◆ **TASK REQUIREMENTS**
In the entries that follow, how many lines contain "meet"? Please reply with only the number.

Data excerpts
== Segment start ==

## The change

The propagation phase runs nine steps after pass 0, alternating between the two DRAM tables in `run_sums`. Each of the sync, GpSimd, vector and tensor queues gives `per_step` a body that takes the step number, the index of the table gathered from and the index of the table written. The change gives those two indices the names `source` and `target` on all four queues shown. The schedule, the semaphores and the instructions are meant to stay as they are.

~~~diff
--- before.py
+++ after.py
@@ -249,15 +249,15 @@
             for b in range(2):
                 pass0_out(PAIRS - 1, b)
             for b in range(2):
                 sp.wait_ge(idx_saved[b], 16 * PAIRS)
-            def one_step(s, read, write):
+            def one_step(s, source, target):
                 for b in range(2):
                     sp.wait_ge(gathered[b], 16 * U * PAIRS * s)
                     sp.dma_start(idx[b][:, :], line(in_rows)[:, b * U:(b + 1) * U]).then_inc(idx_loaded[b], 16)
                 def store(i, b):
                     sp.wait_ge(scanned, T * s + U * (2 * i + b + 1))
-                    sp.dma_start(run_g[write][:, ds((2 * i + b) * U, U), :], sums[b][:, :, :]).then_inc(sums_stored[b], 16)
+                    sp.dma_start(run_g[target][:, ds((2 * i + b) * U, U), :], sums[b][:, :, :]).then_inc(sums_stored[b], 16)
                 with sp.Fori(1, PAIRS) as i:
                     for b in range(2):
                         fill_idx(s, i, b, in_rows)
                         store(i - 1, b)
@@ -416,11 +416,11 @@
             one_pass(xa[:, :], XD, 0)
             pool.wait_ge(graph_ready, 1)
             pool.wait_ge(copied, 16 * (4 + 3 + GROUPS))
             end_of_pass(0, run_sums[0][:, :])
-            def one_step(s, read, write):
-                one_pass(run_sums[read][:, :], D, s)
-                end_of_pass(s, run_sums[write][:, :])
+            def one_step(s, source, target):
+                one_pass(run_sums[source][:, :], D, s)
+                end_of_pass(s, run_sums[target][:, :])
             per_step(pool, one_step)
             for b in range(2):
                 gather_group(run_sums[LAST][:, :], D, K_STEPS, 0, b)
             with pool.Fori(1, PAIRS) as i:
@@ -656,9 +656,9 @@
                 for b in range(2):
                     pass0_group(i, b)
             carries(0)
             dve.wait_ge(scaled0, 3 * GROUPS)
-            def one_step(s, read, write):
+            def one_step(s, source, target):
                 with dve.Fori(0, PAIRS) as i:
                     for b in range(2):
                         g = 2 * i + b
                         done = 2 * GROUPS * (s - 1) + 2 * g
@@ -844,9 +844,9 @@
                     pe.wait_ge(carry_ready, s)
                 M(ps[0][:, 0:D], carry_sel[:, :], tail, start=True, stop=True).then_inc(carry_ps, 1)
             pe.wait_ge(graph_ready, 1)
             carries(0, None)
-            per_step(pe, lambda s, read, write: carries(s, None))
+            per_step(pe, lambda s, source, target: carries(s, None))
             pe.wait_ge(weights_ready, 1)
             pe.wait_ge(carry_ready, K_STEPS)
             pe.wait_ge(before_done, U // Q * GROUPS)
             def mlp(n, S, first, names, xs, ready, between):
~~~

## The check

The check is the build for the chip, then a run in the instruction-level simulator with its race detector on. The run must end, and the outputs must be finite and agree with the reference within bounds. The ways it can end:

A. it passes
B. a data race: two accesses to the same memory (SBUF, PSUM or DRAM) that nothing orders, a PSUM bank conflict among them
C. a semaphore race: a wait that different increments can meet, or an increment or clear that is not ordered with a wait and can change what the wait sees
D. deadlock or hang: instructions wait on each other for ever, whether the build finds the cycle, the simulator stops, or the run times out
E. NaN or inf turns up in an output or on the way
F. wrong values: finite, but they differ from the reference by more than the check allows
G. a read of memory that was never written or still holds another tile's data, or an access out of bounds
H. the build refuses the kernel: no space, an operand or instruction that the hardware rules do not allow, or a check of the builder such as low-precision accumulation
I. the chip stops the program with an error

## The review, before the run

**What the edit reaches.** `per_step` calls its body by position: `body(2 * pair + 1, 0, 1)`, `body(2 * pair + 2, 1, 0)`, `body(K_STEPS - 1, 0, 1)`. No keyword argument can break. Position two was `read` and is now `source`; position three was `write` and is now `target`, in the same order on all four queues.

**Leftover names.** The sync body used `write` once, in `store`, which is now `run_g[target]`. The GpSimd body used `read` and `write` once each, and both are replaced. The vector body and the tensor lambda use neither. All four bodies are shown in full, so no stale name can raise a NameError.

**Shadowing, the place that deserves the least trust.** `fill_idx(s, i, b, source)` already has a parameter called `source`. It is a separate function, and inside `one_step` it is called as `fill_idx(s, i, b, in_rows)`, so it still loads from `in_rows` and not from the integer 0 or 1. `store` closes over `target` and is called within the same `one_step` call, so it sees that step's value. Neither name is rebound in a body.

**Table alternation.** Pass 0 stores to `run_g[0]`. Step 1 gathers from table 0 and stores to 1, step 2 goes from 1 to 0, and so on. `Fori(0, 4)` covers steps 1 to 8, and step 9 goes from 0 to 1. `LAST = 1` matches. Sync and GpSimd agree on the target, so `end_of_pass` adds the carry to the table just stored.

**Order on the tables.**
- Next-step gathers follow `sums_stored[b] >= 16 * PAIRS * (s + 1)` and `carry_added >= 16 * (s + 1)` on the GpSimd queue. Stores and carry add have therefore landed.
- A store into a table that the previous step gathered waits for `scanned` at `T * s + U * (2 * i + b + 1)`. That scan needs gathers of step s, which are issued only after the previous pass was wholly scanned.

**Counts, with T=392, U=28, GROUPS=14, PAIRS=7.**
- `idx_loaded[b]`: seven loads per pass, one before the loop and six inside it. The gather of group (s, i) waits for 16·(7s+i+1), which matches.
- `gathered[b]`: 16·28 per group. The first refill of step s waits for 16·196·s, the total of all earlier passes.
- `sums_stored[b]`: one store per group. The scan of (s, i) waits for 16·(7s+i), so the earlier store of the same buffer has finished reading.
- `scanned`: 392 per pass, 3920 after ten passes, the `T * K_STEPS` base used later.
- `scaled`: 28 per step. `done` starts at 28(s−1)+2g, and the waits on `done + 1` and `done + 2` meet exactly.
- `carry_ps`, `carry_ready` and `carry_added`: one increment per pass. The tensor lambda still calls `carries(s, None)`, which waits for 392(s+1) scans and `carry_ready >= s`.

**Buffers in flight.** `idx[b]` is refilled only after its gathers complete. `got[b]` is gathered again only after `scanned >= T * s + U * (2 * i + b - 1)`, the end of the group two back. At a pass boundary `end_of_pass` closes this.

== Segment end ==

◆ **RESULT BELOW**
2